"Gawat!"
Feeya berbalik, kembali berlari. Matanya yang jeli menatap setiap lorong yang ia lewati, berharap dapat menemukan ibunya.
Dalam hati ia terus memanggil Ashley. Ia sudah berkeliling istana, tapi ia masih belum menemukannya. Entah dimana ibunya itu sekarang.
"Apa yang kau cari?"
Feeya menoleh. "Kakek Xavier?"
Terkadang Feeyana merasa heran pada 'Alpha' nya para vampire ini. Disaat apapun, keadaan apapun, cuaca apapun, mereka tetap mengenakan jubah hitam. Apa tidak panas?
Bibir Xavier terangkat. Kemudian ia mulai mencium bau harum yang sangat familiar di hidungnya. "Hei anak kecil." panggilnya lagi.

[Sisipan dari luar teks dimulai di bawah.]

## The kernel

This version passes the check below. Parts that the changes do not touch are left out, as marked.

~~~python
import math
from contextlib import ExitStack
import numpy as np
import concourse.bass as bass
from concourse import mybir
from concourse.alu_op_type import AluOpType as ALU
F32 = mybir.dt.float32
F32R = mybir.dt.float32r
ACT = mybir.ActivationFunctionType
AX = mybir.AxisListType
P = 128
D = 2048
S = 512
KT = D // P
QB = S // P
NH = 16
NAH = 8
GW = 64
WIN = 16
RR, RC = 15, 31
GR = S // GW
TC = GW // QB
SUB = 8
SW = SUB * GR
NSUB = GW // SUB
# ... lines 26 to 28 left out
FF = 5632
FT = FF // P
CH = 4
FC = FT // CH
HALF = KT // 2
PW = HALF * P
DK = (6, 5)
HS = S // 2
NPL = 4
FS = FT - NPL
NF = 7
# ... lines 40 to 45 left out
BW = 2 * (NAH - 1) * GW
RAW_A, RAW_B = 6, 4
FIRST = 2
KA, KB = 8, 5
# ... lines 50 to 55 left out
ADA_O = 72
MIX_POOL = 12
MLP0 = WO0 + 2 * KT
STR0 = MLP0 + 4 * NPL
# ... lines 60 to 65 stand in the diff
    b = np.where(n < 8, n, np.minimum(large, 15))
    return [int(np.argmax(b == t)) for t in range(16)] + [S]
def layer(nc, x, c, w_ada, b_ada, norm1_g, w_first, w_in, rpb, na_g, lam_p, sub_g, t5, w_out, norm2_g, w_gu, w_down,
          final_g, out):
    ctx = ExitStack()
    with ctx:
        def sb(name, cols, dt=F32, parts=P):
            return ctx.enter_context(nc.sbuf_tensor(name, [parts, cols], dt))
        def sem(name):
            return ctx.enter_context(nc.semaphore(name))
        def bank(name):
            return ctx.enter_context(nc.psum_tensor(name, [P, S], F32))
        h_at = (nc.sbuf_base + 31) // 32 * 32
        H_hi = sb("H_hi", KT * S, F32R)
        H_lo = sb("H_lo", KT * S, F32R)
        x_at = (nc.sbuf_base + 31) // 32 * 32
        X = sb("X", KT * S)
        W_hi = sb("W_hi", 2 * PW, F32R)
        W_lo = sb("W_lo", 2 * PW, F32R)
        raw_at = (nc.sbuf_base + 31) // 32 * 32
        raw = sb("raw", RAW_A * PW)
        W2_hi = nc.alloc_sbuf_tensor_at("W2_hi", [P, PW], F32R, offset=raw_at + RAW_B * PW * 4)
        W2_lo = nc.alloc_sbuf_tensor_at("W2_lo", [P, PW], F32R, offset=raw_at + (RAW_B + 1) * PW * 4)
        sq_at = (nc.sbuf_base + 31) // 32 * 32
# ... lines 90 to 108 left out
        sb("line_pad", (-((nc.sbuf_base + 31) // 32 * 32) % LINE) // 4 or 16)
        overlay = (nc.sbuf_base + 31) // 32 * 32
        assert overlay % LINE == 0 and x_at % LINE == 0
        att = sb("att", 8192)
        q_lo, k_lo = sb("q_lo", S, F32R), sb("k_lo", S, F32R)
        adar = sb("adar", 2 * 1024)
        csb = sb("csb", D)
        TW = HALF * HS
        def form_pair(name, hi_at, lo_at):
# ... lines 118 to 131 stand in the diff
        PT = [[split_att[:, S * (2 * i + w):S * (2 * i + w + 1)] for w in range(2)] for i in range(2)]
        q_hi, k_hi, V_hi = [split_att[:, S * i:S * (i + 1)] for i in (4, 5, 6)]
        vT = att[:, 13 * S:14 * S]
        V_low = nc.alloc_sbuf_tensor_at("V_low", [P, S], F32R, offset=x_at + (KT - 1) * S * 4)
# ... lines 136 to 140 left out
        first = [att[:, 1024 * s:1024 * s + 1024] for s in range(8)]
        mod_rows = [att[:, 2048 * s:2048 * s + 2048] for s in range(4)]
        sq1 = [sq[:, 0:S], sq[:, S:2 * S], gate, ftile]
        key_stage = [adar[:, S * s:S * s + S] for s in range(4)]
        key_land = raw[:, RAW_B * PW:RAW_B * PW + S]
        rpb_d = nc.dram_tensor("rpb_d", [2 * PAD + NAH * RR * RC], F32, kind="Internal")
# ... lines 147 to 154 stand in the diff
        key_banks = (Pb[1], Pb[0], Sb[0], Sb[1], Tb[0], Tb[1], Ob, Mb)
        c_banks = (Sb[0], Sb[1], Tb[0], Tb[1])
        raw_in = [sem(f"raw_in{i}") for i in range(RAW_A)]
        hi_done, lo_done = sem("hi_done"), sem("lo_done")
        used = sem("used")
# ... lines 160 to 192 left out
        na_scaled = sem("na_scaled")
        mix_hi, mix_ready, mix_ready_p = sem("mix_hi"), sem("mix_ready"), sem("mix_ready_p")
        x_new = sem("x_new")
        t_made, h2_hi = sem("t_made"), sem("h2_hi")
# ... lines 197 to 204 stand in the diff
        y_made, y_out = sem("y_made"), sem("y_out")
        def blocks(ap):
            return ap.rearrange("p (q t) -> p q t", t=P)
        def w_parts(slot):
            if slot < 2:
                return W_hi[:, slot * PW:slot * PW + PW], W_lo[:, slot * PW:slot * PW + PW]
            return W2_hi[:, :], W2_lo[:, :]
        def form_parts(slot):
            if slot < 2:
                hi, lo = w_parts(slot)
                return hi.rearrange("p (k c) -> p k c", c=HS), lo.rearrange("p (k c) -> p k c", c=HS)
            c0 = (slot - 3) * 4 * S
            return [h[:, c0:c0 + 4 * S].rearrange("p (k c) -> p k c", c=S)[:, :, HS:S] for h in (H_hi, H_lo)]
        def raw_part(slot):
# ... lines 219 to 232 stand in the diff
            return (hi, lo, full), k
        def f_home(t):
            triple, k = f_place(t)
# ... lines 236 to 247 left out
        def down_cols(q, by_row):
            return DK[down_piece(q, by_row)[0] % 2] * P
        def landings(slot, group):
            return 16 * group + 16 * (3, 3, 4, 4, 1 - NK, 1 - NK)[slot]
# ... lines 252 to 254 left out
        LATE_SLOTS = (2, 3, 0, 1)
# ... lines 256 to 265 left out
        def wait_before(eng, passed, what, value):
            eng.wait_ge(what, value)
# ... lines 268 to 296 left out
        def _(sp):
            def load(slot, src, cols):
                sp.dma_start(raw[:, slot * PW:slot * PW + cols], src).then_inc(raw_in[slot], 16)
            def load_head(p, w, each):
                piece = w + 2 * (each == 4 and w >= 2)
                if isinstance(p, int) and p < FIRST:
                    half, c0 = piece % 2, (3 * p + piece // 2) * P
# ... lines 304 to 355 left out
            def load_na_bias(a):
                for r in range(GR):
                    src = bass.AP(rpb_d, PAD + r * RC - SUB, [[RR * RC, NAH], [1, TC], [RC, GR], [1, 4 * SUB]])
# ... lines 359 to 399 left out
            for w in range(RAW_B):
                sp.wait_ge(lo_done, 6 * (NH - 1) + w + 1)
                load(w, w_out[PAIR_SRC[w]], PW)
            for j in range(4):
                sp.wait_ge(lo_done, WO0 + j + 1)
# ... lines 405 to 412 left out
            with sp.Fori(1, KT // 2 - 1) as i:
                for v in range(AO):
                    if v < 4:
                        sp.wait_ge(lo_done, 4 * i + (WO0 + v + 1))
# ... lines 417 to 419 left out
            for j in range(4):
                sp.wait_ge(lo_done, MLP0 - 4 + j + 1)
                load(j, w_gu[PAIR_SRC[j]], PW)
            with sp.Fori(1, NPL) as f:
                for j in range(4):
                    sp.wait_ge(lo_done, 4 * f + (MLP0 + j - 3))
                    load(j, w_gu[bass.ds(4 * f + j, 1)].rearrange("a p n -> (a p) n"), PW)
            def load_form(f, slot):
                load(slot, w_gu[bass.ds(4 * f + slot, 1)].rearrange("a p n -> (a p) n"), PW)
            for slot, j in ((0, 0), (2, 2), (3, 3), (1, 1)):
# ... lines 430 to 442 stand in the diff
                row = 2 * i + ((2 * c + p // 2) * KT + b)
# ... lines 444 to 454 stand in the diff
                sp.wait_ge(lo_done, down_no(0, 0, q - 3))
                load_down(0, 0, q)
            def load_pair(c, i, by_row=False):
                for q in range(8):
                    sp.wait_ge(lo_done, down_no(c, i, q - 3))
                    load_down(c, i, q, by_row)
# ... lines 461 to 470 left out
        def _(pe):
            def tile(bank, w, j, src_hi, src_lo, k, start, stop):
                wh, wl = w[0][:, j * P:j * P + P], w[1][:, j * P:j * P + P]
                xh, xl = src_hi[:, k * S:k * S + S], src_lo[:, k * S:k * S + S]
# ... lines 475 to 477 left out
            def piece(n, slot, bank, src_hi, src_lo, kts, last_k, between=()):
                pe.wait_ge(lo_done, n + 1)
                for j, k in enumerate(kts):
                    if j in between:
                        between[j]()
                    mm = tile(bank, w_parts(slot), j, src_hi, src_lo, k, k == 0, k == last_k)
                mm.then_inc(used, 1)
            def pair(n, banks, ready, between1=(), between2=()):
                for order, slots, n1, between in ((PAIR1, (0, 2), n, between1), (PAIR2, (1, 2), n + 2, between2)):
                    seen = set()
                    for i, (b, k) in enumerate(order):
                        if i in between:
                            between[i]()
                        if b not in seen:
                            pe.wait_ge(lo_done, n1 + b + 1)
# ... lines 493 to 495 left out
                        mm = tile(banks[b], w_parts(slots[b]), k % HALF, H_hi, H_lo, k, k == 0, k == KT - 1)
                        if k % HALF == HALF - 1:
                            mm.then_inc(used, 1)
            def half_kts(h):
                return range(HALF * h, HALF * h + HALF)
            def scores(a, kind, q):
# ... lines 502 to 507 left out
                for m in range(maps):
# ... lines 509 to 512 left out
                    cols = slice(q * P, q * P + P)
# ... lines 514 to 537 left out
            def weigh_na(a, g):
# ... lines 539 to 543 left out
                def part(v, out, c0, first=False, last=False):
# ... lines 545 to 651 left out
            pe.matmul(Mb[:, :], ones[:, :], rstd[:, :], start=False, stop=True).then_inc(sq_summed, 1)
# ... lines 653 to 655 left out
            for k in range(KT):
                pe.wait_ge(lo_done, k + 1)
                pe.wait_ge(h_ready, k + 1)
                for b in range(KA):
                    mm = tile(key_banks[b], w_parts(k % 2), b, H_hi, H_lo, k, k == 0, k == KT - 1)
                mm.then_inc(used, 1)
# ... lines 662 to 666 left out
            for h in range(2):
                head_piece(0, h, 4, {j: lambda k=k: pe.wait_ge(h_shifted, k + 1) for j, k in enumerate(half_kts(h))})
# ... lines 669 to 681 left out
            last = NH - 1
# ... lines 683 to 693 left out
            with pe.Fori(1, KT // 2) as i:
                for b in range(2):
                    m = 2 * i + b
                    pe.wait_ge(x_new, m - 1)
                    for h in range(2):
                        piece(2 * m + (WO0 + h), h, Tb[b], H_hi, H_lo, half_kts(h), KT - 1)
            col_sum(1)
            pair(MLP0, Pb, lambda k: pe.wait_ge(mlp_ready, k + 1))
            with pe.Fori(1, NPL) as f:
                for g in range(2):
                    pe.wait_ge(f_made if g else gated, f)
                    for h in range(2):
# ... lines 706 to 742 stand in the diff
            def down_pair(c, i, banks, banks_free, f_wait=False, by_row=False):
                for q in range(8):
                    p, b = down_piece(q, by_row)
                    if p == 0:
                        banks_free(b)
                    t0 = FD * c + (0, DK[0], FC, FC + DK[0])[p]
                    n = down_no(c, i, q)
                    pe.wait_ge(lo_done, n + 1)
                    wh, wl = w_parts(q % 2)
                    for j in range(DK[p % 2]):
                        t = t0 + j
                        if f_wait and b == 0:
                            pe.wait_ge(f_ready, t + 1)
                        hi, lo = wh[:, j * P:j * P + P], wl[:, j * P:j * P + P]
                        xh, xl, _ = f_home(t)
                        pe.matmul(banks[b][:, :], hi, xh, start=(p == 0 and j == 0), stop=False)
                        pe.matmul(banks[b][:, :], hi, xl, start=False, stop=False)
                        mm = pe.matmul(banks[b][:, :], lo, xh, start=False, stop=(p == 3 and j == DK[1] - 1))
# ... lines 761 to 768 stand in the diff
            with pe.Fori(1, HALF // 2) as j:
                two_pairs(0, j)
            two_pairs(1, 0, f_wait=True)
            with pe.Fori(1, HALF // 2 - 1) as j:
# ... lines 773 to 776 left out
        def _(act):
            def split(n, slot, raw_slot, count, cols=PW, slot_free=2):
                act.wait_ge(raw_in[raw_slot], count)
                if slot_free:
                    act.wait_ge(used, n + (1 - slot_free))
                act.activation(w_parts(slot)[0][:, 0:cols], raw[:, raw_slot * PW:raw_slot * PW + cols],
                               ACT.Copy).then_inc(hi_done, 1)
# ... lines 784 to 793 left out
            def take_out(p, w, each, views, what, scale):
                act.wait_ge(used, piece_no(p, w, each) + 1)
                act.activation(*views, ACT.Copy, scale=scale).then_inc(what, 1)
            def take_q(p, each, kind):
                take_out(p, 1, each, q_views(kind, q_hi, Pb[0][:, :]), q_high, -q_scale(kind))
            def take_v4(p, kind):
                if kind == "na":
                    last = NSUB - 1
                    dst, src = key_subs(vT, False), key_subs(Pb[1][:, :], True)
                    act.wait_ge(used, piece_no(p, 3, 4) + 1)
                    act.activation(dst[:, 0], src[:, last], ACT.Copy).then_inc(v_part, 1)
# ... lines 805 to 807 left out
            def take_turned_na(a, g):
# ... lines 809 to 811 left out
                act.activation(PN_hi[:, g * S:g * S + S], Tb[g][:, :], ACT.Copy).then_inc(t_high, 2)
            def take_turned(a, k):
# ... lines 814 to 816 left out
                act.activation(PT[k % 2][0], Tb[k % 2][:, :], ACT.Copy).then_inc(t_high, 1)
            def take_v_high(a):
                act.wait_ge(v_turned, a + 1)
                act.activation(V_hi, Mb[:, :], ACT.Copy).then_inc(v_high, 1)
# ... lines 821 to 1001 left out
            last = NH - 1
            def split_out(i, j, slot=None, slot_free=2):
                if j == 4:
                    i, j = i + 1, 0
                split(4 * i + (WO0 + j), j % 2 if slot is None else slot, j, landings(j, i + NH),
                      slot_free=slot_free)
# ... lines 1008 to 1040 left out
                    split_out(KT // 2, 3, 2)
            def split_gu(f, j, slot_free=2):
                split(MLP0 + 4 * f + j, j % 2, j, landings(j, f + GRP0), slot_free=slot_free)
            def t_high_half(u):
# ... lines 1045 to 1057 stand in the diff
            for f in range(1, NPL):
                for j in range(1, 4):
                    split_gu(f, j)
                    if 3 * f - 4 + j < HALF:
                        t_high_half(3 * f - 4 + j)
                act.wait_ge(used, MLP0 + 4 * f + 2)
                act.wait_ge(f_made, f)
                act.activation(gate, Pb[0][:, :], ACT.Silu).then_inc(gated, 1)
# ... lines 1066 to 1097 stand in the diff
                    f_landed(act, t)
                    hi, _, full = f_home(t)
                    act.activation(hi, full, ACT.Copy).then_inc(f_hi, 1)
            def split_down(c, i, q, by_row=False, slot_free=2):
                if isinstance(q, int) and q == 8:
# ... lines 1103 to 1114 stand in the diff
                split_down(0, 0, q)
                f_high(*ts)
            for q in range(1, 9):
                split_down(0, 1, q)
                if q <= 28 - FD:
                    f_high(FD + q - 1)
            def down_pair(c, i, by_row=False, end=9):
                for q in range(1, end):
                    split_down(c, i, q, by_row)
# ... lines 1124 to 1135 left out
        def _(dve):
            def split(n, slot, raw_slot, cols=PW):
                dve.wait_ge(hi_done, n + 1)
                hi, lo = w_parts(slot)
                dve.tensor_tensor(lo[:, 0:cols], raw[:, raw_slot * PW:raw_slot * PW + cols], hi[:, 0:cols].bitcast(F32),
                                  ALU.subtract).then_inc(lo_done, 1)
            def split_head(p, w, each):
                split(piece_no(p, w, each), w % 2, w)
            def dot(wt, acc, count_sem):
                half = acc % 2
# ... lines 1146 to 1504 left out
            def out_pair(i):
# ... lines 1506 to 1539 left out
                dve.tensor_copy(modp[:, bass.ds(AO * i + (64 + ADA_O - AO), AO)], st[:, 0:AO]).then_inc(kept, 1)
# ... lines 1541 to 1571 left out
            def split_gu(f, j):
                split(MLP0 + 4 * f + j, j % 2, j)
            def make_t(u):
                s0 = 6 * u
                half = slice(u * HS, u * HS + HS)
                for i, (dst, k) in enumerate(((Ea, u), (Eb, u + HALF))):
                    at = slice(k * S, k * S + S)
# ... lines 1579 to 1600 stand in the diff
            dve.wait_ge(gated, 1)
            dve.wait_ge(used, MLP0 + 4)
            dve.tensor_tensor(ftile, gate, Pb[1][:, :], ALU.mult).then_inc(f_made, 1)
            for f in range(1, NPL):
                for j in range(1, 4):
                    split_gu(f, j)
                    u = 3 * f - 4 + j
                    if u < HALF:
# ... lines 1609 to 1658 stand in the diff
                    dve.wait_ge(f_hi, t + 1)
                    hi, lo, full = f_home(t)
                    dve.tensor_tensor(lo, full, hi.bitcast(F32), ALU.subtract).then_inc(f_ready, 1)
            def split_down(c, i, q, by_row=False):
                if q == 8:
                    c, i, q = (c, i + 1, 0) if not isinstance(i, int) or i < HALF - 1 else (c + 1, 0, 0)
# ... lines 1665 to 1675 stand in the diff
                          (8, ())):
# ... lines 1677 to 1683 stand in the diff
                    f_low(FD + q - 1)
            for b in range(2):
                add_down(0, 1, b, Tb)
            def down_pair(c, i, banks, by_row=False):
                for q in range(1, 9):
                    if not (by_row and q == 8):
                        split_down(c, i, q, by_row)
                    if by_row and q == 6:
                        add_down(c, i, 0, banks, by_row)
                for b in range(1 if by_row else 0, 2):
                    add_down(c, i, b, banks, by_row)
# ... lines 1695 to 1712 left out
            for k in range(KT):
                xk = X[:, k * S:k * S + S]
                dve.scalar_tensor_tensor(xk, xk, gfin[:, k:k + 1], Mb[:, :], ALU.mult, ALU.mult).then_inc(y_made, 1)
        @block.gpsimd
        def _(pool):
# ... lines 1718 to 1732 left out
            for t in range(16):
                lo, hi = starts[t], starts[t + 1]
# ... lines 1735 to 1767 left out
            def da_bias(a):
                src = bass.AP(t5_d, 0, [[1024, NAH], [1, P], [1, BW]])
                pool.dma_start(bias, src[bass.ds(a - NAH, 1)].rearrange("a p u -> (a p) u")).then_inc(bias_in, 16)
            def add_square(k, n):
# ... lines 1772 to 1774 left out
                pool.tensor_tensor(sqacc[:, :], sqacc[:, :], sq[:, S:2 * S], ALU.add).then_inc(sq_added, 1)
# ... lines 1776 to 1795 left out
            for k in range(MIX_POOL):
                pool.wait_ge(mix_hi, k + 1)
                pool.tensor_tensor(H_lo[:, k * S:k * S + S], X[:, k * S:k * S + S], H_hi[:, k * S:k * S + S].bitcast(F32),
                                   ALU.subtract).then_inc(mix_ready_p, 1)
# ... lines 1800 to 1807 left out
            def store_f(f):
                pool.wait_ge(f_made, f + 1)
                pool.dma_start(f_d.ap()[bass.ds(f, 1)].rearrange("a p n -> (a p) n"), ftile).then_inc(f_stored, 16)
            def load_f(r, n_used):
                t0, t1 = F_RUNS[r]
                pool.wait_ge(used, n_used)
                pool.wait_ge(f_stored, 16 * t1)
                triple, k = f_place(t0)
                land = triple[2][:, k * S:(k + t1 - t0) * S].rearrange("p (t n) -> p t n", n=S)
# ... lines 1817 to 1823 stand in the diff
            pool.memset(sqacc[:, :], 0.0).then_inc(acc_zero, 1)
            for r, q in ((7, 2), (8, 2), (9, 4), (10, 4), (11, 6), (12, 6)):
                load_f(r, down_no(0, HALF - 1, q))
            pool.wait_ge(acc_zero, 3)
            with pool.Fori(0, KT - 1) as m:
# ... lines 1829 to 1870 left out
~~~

"Kau mempunyai darah yang harum. Persis sepertinya."
Wajah Feeya memucat saat Xavier mulai membahas soal darah. "Kakek, kau tidak akan menghisap darahku kan?"
"Mungkin saja, setelah perang ini selesai." Xavier mengeluarkan dua taring panjangnya. Ia tidak benar-benar akan menghisap darah Feeya, kalau itu sampai terjadi Xavier bisa dimusnahkan oleh nenek Feeya.
Tiba-tiba Feeya tertawa. "Sudah ya bercandanya kek, aku harus mencari ibuku."
Baru saja Feeya ingin berlalu. Xavier menahannya, "Tidak perlu, kau pergilah temui pangeran Werewolf itu. Aku yang akan menuntun ibumu." ujar Xavier seolah tahu apa yang ingin Feeya perbuat dengan ibunya.
Seketika itu juga Xavier melesat meninggalkan Feeya sendiri. Ia mengerti maksud Xavier, menemui pangeran Werewolf berarti menemui Peter. Tapi ia tidak memiliki keberanian sebanyak itu untuk menampakan dirinya dihadapan Peter.
Ia hanya berjalan tidak tentu arah sampai tanpa sadar ia melangkah menuju kamar Peter.
"Fey."
"Eh?" gadis muda itu terkejut tatkala ia mendapati Peter berdiri didepannya tanpa mengenakan pakaian.
"Ak-ku." belum lagi Peter menyelesaikan ucapannya, ia langsung menutup kembali pintu kamarnya. Ia keluar hanya karena ia mencium aroma Feeya, dan ternyata itu benar dia.
"Pa-paman! Aku ingin bicara." entah mendapat kekuatan darimana Feeya bisa berbicara seperti itu. Biasanya ia akan mendengus dan langsung berlalu begitu saja saat ia melihat Peter.
Perlahan, Peter membuka kembali pintu kamarnya sedikit. "Kau serius?"
"Iya. Ada hal yang ingin kukatakan padamu."
"Masuklah." Peter membuka pintu lebih lebar. Wajahnya terlihat was-was dan tidak yakin.
Mereka berdua diliputi keheningan, tidak ada satupun yang terlihat akan membuka suara. Feeya sedang memikirkan kata-kata yang akan dia ucapkan, sedangkan Peter sibuk menata detak jantungnya yang tidak karuan melihat mate nya duduk bersebrangan dengan dirinya. Bahkan, serigala dalam dirinya ikut melompat girang. Setidaknya perangai Feeya hari ini tidak sekeras biasanya pada mereka.
"Apa yang ingin kau bicarakan?" ujar Peter memecah keheningan. Karena jujur saja, ia tidak suka berada di situasi seperti ini dengan belahan jiwanya. Seperti orang asing yang enggan saling bicara atau bahkan menyapa.
"Aku sudah mendengarnya." Feeya membuang pandangannya. "'Dia' sudah mulai bergerak kan?"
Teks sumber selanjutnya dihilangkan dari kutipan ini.